With sound bytes like "I have a lot of boyfriends. Every country I visit, I have a different boyfriend. And I kiss them all" and "I'm like an expensive menu. You can look, but you can't afford!" Kournikova has single-handedly nullified any progress made by women's sports to portray its participants as strong, independent figures and suitable role-models for girls trained on Barbie and Tiger Beat. The Williams sisters are forgotten completely, overshadowed by Kournikova, the one-trick pony, the hardcourt sex goddess with the perfect body, a brain of brass, and a game of absolute trash.
Just do it
Five years ago, when Tiger Woods won the Masters by two touchdowns, I said that he would kill tennis. In between games of Mario Kart, a sixteen year-old me commented on the future of the so-called "country club" sports, predicting golf would overtake tennis, led by its swoosh-adorned toothy savior. Today, tennis lies lifeless while golf thrives in both spectatorship and practice. It's not just for corny dads and blue-hairs anymore.
This year, the US Golf Open was held at Bethpage State Park in New York; the first time the tournament had been held at a public golf course, and the first time it had been held within 20 miles of the Apple in 10 years. I had the privilege of attending the third round of the tournament, and was surprised by what I saw.
The crowd surrounding Tiger Woods was absolutely unmanageable, fifteen or more rows deep on every hole, the crowds huddled on the natural amphitheatre of the seventeenth hole, orgasming collectively at anything within 20 feet of the cup. In total, 200,000 people saw some piece of Tiger's Open victory this year over the course of four days. That's 50,000 per day. This is a golf tournament, people. A golf tournament. Seven years ago, these things were so empty you could get close enough to pick out the tuna melt scraps in John Daly's mustache.
While golf's popularity has increased dramatically since Woods turned professional, tennis has been the victim of a steady decline. Just like emo killed ska, golf killed tennis, stealing an oversized hunk of the game's fickle audience and tucking them neatly in the golf bag of Eldrick Tiger Woods. Ask a kid who he wants to be when he grows up. Tiger Woods is on the list.
And really, what kid doesn't want to be Tiger Woods? Win after win. Constant attention from fans, celebrities, and media. The Sunday red shirt and black pants. A Nike "I am Juan Carlos Ferrero" campaign just doesn't cut it. Tiger Woods is the man, and every kid discovering sports wants to be the man. Michael Jordan was the man. It's Tiger now.
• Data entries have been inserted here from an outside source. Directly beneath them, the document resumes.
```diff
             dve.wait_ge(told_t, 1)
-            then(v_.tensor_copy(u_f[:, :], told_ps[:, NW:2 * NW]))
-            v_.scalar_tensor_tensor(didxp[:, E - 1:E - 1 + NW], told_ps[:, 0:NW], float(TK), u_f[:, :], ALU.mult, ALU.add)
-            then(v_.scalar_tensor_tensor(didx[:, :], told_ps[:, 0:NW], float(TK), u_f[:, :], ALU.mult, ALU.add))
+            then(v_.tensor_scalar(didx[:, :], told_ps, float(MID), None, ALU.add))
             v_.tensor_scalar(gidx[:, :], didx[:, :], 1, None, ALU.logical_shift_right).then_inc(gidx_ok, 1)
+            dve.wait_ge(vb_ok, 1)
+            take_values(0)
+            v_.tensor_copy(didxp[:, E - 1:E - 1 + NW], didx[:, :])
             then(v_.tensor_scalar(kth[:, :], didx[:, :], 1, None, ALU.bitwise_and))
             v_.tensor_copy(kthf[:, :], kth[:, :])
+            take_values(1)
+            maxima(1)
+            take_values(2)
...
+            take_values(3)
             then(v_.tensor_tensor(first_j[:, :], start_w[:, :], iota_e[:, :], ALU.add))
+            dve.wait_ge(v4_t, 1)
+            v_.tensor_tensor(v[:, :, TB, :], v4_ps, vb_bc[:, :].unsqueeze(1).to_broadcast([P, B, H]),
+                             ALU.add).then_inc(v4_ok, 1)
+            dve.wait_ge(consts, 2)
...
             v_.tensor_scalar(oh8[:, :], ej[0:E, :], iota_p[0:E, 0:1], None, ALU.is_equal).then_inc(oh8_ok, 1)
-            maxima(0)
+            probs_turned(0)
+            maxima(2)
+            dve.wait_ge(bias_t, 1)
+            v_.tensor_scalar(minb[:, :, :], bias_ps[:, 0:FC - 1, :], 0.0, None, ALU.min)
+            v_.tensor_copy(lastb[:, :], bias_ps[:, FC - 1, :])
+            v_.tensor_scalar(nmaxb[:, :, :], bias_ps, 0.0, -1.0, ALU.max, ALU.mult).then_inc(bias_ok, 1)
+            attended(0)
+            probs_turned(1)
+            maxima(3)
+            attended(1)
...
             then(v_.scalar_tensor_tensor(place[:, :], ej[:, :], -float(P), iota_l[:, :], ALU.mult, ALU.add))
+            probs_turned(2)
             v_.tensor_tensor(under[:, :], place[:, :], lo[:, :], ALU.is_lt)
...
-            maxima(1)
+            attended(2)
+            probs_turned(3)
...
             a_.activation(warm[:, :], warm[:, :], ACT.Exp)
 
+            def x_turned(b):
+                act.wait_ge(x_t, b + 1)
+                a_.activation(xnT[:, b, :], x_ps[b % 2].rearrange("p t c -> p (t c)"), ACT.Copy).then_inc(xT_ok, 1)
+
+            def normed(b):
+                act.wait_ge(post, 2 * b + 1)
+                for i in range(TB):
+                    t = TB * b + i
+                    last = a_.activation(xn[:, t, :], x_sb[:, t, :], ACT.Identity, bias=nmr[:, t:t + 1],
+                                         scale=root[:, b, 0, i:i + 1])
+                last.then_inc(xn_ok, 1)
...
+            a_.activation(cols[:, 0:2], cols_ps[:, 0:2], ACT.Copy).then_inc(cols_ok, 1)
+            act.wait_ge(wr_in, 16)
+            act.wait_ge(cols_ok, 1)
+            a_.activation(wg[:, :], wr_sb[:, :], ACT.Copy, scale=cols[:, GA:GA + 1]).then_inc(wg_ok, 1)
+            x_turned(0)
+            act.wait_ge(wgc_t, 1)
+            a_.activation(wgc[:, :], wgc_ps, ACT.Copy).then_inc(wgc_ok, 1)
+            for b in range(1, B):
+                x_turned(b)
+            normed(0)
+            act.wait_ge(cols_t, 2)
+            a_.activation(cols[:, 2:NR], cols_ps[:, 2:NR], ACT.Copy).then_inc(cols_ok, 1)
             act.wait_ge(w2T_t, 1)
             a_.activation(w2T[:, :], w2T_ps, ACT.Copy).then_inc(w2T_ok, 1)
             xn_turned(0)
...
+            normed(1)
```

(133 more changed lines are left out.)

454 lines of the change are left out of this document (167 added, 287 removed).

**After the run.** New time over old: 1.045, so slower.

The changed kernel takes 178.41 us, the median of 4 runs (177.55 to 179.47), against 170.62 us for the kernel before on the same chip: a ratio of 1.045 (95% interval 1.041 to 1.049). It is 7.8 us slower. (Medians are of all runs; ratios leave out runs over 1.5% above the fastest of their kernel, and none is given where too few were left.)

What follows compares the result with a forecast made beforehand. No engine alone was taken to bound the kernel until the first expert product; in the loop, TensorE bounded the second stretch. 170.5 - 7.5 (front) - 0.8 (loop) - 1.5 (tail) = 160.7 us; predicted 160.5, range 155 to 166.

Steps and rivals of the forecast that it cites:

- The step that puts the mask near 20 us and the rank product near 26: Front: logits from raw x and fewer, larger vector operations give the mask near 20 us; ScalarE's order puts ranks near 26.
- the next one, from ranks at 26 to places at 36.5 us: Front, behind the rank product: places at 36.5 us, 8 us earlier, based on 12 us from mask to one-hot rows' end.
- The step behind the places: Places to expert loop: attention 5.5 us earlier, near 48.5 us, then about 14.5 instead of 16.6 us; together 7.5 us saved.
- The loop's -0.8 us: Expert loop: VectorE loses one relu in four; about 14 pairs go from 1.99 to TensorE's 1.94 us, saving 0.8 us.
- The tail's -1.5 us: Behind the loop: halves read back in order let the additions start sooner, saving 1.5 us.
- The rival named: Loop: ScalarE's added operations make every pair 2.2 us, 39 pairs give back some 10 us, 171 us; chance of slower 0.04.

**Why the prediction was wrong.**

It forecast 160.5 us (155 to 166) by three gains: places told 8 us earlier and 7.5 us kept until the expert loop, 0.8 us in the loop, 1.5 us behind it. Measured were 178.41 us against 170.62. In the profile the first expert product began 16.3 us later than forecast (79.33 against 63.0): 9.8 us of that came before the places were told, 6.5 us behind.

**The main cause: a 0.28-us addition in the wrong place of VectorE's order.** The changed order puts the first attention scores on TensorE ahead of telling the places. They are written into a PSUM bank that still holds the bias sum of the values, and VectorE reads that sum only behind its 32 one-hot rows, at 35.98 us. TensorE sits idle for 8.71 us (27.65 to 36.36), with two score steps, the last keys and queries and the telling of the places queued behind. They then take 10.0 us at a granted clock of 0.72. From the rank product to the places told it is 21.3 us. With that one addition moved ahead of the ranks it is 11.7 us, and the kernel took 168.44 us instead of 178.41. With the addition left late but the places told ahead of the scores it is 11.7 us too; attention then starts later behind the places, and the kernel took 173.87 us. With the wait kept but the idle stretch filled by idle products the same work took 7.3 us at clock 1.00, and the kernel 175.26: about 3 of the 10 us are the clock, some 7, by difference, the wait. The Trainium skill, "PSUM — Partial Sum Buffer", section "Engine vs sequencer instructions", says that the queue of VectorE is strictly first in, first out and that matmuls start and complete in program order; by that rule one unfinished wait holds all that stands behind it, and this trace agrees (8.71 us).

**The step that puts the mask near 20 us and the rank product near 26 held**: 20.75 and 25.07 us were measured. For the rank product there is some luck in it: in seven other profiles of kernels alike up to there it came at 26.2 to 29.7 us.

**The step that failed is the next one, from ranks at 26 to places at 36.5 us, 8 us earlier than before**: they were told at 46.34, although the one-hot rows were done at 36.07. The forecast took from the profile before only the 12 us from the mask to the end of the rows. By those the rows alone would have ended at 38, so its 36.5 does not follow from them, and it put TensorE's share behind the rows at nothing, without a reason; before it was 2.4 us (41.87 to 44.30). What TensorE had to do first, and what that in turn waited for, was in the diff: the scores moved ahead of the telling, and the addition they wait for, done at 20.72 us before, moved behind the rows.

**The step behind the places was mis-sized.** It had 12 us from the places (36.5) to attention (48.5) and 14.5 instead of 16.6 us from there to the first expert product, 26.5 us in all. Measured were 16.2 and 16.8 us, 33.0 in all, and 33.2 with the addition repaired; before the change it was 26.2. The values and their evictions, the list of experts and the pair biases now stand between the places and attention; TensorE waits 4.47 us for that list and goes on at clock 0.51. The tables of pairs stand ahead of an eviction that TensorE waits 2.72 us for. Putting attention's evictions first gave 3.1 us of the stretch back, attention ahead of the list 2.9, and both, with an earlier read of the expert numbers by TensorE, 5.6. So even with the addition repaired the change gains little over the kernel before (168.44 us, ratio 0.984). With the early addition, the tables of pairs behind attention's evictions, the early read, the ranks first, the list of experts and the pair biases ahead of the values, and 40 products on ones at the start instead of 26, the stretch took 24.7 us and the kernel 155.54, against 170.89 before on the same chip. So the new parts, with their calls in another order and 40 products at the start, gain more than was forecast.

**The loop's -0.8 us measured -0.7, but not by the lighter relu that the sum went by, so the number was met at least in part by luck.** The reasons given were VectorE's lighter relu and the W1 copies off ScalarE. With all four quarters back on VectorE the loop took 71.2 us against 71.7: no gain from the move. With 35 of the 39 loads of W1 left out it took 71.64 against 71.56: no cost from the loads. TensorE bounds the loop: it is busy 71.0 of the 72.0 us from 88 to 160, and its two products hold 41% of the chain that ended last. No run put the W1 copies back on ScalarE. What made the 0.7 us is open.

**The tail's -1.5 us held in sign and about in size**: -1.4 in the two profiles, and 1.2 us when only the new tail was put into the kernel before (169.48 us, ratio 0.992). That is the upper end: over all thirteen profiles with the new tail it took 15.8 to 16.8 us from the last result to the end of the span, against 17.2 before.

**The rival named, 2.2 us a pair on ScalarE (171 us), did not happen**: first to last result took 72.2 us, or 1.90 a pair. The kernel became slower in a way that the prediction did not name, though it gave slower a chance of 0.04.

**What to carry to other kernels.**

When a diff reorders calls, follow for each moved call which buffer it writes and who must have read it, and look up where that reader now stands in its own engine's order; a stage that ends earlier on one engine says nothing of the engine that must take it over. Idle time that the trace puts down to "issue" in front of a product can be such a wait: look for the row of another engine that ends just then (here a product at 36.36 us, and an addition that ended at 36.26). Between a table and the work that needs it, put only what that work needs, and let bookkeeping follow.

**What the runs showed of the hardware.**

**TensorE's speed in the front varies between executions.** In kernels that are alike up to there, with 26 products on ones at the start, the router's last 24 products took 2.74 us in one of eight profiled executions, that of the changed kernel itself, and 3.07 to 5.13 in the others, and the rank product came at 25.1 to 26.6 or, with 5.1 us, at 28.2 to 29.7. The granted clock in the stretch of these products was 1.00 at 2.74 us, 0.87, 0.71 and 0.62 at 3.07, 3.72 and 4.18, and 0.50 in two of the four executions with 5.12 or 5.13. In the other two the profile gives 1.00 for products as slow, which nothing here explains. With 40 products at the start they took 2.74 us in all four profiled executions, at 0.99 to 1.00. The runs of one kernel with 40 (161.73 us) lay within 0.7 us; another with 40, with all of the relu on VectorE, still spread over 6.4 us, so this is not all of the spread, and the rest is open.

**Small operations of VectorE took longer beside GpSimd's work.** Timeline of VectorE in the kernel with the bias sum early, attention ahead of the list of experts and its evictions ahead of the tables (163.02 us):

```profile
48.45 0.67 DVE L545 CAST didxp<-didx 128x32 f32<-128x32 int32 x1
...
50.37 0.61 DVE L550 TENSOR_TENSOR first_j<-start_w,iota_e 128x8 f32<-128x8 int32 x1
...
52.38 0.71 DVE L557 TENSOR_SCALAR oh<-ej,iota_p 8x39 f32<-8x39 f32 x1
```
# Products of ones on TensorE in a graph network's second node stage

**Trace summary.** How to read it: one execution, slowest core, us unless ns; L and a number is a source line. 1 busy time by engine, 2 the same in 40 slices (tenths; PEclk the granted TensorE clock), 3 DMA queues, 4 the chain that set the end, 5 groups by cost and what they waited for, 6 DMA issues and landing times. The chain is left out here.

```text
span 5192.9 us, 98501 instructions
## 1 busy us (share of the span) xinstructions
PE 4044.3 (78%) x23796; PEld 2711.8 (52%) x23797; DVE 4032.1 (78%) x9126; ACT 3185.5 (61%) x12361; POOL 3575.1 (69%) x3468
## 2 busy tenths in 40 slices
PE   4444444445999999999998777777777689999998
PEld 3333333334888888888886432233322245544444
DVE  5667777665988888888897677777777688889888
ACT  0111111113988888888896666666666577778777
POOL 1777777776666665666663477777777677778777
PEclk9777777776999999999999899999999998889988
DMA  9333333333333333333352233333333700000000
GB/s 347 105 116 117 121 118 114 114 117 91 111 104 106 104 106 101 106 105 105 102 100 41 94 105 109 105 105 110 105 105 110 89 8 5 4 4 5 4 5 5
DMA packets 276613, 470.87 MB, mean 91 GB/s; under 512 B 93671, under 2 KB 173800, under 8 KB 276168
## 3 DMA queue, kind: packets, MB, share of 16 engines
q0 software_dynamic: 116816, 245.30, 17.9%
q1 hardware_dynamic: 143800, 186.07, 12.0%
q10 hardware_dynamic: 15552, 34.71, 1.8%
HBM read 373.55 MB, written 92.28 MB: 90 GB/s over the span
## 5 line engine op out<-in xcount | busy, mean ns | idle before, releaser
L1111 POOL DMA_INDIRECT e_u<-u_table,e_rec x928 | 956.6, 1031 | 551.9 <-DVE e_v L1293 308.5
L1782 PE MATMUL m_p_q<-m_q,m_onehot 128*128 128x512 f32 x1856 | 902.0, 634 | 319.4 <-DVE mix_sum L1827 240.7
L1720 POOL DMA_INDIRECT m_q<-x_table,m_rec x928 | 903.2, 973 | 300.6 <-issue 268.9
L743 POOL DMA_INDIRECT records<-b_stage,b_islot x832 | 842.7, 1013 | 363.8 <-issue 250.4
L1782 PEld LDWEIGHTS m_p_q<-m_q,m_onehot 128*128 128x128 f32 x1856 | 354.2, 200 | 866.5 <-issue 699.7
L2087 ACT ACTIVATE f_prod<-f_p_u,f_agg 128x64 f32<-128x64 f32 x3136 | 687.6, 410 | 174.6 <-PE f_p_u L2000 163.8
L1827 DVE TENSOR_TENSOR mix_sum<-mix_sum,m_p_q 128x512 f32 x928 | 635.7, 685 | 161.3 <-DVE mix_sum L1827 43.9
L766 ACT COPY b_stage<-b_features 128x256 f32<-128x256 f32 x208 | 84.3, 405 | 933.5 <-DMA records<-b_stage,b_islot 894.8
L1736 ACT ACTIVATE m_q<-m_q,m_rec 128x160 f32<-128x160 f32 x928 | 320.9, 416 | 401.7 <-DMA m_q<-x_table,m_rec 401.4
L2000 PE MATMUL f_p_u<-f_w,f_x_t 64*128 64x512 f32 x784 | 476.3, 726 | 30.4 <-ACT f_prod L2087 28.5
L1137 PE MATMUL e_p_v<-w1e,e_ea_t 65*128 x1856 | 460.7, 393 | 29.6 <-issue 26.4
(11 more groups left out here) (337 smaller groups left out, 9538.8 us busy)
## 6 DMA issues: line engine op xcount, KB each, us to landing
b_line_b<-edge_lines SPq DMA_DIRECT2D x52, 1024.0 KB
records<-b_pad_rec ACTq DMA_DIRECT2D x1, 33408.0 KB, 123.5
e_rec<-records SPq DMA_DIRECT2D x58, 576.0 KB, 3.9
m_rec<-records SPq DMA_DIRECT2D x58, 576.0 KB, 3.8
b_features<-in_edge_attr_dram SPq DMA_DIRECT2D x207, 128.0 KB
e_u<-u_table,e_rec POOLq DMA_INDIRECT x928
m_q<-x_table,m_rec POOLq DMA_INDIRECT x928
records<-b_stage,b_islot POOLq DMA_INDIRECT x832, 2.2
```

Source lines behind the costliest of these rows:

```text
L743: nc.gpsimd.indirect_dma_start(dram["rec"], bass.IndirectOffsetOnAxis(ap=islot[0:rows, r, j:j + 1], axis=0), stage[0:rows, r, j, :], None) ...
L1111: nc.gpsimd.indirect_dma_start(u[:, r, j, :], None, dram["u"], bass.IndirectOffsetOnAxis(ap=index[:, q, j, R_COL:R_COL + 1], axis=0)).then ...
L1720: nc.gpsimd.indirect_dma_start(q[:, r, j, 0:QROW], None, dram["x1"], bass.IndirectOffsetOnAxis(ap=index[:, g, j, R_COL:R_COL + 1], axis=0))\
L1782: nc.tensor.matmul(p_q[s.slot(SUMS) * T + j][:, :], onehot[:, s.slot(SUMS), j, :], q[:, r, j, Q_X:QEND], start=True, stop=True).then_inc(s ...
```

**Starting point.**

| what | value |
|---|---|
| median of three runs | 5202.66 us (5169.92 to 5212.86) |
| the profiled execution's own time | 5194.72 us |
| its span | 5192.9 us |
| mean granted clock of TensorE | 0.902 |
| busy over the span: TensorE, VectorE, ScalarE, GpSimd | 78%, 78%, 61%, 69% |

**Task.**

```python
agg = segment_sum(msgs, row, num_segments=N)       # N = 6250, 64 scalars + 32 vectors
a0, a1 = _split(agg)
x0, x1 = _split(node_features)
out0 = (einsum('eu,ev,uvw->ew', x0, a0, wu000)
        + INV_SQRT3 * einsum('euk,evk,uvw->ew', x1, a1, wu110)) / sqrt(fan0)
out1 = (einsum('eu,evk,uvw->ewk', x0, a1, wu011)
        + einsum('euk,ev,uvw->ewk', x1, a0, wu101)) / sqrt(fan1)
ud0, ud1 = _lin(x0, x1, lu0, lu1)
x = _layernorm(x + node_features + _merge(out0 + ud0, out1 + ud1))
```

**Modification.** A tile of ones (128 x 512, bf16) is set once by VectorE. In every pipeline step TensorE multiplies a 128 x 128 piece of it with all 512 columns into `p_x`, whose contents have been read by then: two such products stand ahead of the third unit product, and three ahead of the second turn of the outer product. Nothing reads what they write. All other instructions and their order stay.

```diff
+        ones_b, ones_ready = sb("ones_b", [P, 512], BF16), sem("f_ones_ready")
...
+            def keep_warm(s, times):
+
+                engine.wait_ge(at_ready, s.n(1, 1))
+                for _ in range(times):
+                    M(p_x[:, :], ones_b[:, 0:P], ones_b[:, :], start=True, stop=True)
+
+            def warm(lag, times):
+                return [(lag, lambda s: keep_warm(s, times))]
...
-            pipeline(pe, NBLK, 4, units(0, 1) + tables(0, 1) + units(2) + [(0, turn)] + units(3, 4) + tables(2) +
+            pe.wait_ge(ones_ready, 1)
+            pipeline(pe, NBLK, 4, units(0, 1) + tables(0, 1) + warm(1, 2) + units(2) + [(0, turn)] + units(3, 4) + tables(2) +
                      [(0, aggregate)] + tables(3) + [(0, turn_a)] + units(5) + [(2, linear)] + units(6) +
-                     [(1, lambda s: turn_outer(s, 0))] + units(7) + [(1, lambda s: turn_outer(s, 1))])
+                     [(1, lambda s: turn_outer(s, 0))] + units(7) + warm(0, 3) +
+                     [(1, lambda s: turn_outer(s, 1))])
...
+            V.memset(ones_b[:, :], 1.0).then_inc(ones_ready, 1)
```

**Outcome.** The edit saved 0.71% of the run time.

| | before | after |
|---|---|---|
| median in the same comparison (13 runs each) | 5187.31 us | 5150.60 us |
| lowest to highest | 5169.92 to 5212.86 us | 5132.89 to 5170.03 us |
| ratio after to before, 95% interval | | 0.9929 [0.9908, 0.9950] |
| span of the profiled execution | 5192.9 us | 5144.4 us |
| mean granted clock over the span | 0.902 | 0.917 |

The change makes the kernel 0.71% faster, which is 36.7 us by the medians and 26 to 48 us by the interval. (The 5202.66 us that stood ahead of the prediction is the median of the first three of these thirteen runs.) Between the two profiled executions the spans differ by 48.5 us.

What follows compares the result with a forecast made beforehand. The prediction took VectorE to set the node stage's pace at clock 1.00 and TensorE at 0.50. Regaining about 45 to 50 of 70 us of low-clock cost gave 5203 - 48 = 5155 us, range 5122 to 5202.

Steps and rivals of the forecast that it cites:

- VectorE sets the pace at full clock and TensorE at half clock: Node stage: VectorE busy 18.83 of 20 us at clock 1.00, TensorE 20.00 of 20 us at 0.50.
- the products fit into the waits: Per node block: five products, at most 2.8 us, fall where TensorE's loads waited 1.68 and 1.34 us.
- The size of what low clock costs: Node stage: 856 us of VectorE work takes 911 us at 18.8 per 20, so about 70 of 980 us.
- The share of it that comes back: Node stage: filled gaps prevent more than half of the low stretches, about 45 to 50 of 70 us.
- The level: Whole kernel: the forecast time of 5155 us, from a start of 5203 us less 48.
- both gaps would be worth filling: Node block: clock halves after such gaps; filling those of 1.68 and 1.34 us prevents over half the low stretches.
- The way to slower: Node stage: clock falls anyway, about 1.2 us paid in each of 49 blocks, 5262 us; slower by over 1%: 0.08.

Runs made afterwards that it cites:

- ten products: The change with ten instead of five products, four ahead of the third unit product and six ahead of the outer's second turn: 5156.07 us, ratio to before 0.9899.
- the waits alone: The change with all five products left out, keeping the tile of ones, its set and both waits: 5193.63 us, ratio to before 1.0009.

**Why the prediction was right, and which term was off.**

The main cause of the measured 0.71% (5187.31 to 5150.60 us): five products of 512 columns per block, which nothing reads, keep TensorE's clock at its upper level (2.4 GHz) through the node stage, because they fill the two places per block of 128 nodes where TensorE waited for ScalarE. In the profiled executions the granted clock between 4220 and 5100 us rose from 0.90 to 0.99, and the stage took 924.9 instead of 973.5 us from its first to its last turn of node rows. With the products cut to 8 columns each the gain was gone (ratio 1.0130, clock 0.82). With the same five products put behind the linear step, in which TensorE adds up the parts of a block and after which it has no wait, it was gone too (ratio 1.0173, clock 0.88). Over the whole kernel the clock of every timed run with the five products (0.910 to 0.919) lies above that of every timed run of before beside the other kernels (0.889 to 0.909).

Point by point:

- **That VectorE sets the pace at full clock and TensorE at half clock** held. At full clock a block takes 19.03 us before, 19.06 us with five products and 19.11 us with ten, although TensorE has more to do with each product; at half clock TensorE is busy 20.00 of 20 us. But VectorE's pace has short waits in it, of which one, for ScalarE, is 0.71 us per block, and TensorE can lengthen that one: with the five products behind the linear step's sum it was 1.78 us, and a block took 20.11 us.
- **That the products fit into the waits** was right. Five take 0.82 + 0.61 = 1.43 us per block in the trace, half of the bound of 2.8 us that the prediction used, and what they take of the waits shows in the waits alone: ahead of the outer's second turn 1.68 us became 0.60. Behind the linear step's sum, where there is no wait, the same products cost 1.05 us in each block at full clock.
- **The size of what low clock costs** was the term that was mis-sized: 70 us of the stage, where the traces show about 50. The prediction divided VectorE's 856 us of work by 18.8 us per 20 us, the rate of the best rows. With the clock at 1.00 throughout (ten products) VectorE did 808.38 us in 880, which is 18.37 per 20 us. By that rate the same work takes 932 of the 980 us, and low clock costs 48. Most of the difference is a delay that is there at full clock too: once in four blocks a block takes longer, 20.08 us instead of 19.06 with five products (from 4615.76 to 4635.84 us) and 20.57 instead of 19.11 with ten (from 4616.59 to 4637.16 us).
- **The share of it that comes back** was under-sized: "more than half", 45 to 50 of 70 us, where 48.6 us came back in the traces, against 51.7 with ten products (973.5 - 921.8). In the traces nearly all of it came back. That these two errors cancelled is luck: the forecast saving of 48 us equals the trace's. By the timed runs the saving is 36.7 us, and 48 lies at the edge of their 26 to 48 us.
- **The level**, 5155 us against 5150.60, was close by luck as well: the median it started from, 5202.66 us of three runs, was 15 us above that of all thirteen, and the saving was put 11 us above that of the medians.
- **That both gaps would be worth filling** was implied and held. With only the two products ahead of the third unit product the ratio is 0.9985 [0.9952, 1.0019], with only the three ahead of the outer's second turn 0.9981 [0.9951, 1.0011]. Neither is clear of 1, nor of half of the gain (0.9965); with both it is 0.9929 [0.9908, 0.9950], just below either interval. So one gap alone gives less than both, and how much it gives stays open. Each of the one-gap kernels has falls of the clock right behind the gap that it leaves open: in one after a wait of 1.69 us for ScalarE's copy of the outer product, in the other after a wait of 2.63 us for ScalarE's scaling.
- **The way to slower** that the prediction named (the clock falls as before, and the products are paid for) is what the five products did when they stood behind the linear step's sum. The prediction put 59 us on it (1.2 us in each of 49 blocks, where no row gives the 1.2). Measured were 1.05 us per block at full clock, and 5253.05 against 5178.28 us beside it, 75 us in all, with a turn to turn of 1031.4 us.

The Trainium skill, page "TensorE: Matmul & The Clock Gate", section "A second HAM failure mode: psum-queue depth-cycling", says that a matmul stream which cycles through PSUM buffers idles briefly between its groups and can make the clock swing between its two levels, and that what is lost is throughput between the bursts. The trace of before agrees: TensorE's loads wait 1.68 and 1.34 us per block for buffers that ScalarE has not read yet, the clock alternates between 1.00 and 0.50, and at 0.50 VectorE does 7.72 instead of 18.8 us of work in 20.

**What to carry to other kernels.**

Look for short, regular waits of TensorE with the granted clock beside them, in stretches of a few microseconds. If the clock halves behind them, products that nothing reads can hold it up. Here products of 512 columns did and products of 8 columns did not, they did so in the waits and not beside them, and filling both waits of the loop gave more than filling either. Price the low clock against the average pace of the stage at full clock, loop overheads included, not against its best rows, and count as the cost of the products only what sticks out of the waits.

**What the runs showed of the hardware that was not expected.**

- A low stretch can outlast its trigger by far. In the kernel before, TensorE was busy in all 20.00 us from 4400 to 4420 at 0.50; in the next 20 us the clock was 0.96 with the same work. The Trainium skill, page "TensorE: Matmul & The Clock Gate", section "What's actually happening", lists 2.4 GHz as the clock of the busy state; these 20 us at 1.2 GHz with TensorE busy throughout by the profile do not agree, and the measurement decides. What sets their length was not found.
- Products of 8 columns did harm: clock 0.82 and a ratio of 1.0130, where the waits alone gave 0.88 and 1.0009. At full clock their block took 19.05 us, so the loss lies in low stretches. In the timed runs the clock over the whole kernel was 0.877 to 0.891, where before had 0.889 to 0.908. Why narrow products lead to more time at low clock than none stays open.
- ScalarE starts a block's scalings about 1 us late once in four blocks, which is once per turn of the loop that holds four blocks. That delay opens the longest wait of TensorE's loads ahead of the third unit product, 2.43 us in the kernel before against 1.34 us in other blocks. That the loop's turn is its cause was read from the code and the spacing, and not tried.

Rackets are quickly traded in for five irons, school and community golf programs spring up all over the country, and tennis pays the price.
In an age of extreme games, juiced balls, and obligatory rap albums, tennis is forced to stand idly by and watch its audience shrink and its number of participants dwindle. Sure, tennis's most devoted fans will always return to the game they love, and high school boys will always love Anna Kournikova as much as white people love Bon Jovi. But, when Agassi and Sampras are gone, the grand fanfare of their exit will leave behind a colorless, faceless mass of nets and lets and fault lines, a game mired in its autumn years, unsparked by the excitement of authentic sports drama and untouched by the grace of a hero.
David Zaretsky, B'03 has ice water in his veins.